New transactions (standards used)

  • Likely a few new transactions that are variations of existing transactions
  • Encounter Management
  • (e.g. based on Patient Encounter Management (ITI-31) with additional requirements to queue up the metadata for image capture.)
  • possibly creation of "placeholder" order?
  • Store Images (e.g. based on WIC)
  • Store Documents (e.g. based on existing document storage)
  • Notification of Procedure
  • Ken can lead a discussion - 2 flavours:
  • (1) might be "out of the blue", no order, no expectation - EMR would like to create a place-holder order with minimal information because that's how EMRs manage things; don't do this until the image is "available" to viewers (e.g. the EMR browser and launched image viewer) - so maybe the VNA should trigger this?
  • EMR may have a checklist for the Nurse to drive capture during the encounter and the checklist might be smart enough to notify the EMR that data was captured and the images themselves will be available "soon". Could also have a notification from the VNA to confirm availability and "close the loop" and tie to the workflow step earlier.
  • (2) nurse may want to document something as part of a normal/planned step in an encounter so it is almost order-based.
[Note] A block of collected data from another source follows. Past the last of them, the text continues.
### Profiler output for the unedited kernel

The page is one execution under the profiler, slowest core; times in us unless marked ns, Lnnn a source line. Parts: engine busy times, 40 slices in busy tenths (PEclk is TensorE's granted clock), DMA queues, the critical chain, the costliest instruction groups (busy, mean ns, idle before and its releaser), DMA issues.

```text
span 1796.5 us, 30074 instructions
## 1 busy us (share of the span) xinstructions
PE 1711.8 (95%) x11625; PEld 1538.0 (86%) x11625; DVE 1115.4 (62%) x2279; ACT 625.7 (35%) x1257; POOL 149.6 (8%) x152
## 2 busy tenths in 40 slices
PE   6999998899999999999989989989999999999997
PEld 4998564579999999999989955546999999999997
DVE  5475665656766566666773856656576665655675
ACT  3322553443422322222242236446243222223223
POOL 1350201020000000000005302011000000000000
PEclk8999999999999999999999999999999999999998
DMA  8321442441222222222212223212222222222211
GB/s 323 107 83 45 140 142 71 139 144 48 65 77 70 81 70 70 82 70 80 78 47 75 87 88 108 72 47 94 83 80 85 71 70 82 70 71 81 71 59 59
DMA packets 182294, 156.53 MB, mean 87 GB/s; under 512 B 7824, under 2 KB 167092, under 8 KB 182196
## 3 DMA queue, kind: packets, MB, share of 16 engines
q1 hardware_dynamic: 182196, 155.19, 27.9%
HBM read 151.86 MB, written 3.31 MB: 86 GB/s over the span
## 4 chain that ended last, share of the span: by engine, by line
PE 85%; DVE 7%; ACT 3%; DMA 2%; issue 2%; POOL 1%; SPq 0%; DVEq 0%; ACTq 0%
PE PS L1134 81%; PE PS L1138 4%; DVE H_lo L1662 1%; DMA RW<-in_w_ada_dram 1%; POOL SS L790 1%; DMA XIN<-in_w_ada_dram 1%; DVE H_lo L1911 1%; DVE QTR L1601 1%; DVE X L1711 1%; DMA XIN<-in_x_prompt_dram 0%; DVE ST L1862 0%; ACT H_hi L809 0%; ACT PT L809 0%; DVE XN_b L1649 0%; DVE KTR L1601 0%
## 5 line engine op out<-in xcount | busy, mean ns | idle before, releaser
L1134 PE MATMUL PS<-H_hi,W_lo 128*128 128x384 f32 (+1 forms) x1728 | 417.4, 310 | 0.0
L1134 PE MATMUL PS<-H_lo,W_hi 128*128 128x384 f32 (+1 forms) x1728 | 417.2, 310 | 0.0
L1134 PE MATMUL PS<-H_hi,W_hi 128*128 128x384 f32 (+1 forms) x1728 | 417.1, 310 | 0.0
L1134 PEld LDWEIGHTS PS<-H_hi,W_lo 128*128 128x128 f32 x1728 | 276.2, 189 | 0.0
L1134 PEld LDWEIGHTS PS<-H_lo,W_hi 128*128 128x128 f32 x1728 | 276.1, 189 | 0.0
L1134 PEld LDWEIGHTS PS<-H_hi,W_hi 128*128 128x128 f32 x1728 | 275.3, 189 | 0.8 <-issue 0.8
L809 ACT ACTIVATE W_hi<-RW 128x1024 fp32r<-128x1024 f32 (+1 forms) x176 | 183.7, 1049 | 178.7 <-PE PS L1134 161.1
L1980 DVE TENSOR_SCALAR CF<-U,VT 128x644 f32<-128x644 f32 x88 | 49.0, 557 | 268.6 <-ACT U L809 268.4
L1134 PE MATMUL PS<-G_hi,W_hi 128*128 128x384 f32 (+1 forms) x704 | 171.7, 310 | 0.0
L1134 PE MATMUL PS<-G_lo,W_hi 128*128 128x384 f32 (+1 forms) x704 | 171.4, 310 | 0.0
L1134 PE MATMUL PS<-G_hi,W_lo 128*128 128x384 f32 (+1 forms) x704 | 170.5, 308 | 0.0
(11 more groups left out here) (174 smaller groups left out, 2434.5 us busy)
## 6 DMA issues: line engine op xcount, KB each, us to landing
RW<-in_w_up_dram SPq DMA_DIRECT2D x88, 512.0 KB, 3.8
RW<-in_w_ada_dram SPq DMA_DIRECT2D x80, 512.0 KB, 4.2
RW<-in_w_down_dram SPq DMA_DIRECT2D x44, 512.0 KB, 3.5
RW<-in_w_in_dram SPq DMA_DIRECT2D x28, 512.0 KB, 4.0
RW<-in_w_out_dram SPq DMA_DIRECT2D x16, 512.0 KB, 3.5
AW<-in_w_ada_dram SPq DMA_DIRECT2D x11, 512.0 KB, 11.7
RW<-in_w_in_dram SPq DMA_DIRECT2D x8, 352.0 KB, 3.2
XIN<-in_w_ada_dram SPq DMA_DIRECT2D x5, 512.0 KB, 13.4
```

EMR knows in advance (maybe only seconds in advance) so proxy order values can be provided/used. This very much helps linking the images to the other artifacts in that encounter. Purpose is known, anatomy is likely known,
  • Then the VNA is finally confirming availability of a known/expected object.

TODO: Draft transactions which will help effort estimate. To be discussed by EBIW group before TC evaluation.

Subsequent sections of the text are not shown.